Она словно почувствовала и села на песок рядом с ним.

- Ты молчишь? - дотронулась она пальцами до его волос.

- Разведись сначала, - сказал он.

- У меня сын, и он не может расти без отца.

- Значит, все дело в сыне, - усмехнулся Кирилл.

- Я обязана думать о счастье своего сына.

- А почему ты думаешь, что твой сын будет счастлив с чужим для него человеком?

- Я одна с ним не справлюсь, - Инга протянула руку и разрушила слепленную им башню на песке. - Иногда он напоминает мне отца, такой же бывает въедливый и грубый...

- Я тебе ничем не могу помочь, - сказал Кирилл. Ему стало жалко башню, он с таким трудом соорудил ее и даже из нескольких кусочков коры крышу сделал.

- Я понимаю, тебе удобнее так, - с улыбочкой произнесла она.

- Что так? - спросил он, чувствуя, как в нем закипает раздражение.

- Ты не чувствуешь никакой ответственности.

- В чем ты меня упрекаешь? - спросил он, холодно глядя на нее. И опять подумал, что ему сейчас было бы куда приятнее видеть на ее месте Еву. Та хотя и моложе Инги, но гораздо тоньше и умнее.

Сообразив, что перегнула палку, Инга снова вернулась к своей неизменной теме и стала ругать мужа. Кирилл скучал и подумывал о том, как бы поскорее отсюда убраться. Инга теперь как заведенная пластинка не остановится. Вечером к нему обещал зайти Вадим Вронский, они давно не виделись, как вернулись из Коктебеля.

Не такой уж у нее на поверку оказался идеальный характер. За ее покладистостью, веселостью, обаянием всегда скрывался трезвый расчет. Она и замуж вышла за Старикова потому лишь, что он был куда обеспеченнее аспиранта Кирилла. У него была квартира, "Волга", а у Кирилла ничего тогда не было. Вот и сейчас она, прикрываясь заботой о сыне, ломает голову, как лучше устроить свою жизнь после развода с мужем, если она когда-либо с ним вообще разведется. Кто так много говорит об этом - обычно не разводится. Не страдает, не мучается, а именно холодно прикидывает, что ее ждет, когда она окажется на бобах...

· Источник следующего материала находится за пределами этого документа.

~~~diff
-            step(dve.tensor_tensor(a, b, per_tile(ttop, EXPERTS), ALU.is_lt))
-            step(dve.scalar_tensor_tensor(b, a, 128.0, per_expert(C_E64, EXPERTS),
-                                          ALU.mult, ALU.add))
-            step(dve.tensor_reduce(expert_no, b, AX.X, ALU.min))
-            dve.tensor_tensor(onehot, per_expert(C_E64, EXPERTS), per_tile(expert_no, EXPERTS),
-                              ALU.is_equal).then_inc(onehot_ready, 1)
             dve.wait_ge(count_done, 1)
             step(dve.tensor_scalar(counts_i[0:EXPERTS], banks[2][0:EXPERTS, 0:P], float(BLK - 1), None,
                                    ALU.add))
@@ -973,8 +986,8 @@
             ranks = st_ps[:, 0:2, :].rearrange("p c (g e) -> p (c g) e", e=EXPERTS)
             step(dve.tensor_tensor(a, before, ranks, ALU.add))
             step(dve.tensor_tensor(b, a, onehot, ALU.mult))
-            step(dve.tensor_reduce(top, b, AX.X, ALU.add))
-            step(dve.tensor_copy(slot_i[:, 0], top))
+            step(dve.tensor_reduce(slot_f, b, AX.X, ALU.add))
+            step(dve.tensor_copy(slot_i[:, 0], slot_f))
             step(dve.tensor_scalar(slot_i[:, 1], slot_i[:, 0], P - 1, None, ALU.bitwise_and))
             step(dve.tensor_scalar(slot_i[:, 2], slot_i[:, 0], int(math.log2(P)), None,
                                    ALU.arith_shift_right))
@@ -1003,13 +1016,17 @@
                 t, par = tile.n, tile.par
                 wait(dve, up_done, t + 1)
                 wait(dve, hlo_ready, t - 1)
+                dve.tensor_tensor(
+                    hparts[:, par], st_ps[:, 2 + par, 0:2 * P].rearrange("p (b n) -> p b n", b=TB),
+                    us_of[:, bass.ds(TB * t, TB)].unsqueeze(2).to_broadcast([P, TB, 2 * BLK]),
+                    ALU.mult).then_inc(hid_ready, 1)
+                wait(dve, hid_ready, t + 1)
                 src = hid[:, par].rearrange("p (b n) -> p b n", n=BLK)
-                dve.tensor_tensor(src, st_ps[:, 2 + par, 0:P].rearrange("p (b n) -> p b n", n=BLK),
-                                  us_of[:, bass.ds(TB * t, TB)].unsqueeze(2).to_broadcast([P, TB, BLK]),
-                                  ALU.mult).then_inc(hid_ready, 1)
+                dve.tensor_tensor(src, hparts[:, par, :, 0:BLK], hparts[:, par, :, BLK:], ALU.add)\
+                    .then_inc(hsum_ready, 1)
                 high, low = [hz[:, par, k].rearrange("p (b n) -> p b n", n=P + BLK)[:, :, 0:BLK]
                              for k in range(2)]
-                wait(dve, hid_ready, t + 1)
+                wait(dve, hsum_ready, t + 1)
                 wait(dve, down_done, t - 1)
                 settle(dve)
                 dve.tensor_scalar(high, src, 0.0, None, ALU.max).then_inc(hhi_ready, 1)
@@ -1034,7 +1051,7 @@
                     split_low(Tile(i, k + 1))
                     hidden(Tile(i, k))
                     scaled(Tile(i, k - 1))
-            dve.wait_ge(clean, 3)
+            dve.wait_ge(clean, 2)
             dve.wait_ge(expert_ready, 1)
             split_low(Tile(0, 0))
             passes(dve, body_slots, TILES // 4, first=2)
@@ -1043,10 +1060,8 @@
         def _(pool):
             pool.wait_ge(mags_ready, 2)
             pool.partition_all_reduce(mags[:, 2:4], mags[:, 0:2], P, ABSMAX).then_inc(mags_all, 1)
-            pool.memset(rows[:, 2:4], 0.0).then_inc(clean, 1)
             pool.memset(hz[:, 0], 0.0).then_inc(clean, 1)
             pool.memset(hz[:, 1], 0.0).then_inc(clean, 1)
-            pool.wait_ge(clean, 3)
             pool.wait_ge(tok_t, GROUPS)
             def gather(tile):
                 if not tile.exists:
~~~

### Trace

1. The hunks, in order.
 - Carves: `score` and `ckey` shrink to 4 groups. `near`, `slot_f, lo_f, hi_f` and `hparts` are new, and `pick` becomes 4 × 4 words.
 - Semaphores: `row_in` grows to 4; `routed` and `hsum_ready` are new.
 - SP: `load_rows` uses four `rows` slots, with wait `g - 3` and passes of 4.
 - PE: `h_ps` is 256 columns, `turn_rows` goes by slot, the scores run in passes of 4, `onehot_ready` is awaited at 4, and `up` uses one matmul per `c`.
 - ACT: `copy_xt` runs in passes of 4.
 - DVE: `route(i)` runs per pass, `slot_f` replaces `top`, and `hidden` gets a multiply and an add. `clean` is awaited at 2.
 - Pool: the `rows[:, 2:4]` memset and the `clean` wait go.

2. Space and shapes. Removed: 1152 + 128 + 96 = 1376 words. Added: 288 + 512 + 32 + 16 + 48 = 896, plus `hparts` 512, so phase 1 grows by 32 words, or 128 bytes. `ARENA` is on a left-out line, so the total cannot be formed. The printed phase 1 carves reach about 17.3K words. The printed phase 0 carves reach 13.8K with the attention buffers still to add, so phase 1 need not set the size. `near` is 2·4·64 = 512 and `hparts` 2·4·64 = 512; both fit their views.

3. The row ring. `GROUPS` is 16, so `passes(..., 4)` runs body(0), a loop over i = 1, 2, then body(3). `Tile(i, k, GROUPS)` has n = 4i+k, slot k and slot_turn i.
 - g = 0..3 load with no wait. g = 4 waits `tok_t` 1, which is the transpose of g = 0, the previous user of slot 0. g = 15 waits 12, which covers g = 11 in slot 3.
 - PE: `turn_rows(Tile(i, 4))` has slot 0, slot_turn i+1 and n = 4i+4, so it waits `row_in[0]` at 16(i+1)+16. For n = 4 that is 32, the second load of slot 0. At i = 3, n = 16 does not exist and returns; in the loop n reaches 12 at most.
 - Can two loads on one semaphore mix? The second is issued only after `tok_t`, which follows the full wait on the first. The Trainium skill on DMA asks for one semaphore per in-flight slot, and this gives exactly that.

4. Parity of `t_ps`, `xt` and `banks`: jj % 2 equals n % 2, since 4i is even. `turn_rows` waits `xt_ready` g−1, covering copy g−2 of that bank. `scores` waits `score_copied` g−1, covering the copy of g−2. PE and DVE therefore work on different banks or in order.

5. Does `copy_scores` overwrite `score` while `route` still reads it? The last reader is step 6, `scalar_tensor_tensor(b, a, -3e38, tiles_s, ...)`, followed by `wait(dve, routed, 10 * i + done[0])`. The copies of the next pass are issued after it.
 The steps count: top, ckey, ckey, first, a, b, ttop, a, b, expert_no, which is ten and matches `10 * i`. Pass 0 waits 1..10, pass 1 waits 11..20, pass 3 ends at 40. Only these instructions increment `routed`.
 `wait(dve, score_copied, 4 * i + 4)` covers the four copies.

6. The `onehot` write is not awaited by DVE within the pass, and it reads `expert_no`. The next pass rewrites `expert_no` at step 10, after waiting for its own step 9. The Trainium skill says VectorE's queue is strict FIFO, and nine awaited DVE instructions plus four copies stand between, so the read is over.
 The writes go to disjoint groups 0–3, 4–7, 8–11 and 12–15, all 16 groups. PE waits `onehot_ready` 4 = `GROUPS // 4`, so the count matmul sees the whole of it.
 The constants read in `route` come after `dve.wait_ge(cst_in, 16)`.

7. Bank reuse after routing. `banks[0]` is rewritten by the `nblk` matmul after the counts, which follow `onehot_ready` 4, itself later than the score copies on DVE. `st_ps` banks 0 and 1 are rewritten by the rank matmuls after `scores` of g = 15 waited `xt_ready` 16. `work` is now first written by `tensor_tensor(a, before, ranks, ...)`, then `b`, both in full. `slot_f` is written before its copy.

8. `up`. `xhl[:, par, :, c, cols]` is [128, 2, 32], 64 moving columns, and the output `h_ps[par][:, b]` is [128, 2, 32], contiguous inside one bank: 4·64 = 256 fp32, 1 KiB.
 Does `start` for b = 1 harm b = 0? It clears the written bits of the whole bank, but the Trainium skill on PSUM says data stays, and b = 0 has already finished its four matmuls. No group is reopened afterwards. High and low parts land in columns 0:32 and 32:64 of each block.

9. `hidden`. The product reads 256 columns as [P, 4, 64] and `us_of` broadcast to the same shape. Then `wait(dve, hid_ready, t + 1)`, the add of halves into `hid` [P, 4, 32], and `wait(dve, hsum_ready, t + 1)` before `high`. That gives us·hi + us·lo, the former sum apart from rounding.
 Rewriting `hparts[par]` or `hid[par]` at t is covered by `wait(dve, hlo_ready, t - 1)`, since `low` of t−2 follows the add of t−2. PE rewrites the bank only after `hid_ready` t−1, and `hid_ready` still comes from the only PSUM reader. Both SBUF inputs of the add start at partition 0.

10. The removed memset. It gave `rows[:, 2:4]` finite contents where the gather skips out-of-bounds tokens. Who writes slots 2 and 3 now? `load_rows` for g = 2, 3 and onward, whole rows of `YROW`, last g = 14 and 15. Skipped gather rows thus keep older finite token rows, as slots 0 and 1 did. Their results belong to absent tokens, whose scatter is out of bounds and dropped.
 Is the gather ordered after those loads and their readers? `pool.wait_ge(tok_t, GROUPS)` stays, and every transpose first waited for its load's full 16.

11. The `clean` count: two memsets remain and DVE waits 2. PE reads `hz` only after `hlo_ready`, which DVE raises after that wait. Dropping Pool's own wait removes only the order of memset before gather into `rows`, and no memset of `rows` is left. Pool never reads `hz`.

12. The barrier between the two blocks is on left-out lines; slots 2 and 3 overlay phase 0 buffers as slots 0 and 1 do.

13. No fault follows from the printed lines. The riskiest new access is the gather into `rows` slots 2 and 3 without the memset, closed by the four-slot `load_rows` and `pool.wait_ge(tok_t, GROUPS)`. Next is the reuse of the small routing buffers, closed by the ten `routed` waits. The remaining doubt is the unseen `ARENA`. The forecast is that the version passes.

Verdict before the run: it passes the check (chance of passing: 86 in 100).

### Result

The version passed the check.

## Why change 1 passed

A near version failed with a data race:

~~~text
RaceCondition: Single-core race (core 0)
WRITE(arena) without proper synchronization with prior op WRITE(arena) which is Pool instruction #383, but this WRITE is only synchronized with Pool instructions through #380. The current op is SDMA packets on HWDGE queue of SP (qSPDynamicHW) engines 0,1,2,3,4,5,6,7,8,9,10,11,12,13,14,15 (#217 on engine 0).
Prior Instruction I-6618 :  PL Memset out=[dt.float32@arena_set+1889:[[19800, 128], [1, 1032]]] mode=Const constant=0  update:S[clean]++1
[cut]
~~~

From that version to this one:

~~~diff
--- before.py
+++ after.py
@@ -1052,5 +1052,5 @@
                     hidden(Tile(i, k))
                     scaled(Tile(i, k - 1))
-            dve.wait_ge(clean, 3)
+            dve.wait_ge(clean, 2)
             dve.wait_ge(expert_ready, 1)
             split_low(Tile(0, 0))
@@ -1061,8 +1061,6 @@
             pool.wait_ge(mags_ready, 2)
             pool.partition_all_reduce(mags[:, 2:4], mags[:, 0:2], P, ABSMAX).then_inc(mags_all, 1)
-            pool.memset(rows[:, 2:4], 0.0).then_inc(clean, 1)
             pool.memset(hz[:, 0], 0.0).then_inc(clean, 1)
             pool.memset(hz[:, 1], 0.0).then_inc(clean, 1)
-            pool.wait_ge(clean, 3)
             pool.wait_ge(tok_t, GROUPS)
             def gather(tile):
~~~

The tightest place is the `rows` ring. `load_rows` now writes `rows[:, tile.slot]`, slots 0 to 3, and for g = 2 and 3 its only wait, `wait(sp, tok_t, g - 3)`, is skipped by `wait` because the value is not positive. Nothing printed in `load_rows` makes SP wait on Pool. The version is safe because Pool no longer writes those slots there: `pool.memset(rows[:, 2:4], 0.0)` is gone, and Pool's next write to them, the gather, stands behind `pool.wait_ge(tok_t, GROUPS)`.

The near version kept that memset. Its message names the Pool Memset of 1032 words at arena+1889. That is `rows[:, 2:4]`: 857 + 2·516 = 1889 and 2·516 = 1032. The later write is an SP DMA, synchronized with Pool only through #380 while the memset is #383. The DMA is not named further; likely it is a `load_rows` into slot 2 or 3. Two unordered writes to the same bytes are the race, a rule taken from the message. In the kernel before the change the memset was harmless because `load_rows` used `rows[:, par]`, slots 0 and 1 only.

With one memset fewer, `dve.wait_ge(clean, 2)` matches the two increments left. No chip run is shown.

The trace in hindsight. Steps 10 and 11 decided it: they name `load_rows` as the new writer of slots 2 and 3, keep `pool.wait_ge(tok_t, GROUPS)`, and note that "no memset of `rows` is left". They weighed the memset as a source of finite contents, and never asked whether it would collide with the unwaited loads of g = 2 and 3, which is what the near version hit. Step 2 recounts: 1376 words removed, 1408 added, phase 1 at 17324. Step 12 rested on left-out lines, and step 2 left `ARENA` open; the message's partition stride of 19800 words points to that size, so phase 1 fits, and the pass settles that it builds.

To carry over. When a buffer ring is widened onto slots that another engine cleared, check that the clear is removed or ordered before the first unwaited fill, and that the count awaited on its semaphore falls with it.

Взглянув на часы, Инга поднялась и стала переодеваться.

- Я умираю с голода, - сказала она, когда они сели в машину.

Поужинали в придорожном ресторане. Инга, по-видимому почувствовав настроение Кирилла, больше не заводила разговор о семейных дрязгах. Ела она как всегда с аппетитом, выпила немного водки. Темные глаза ее оживленно сияли на круглом лице с заметным черным пушком над верхней губой.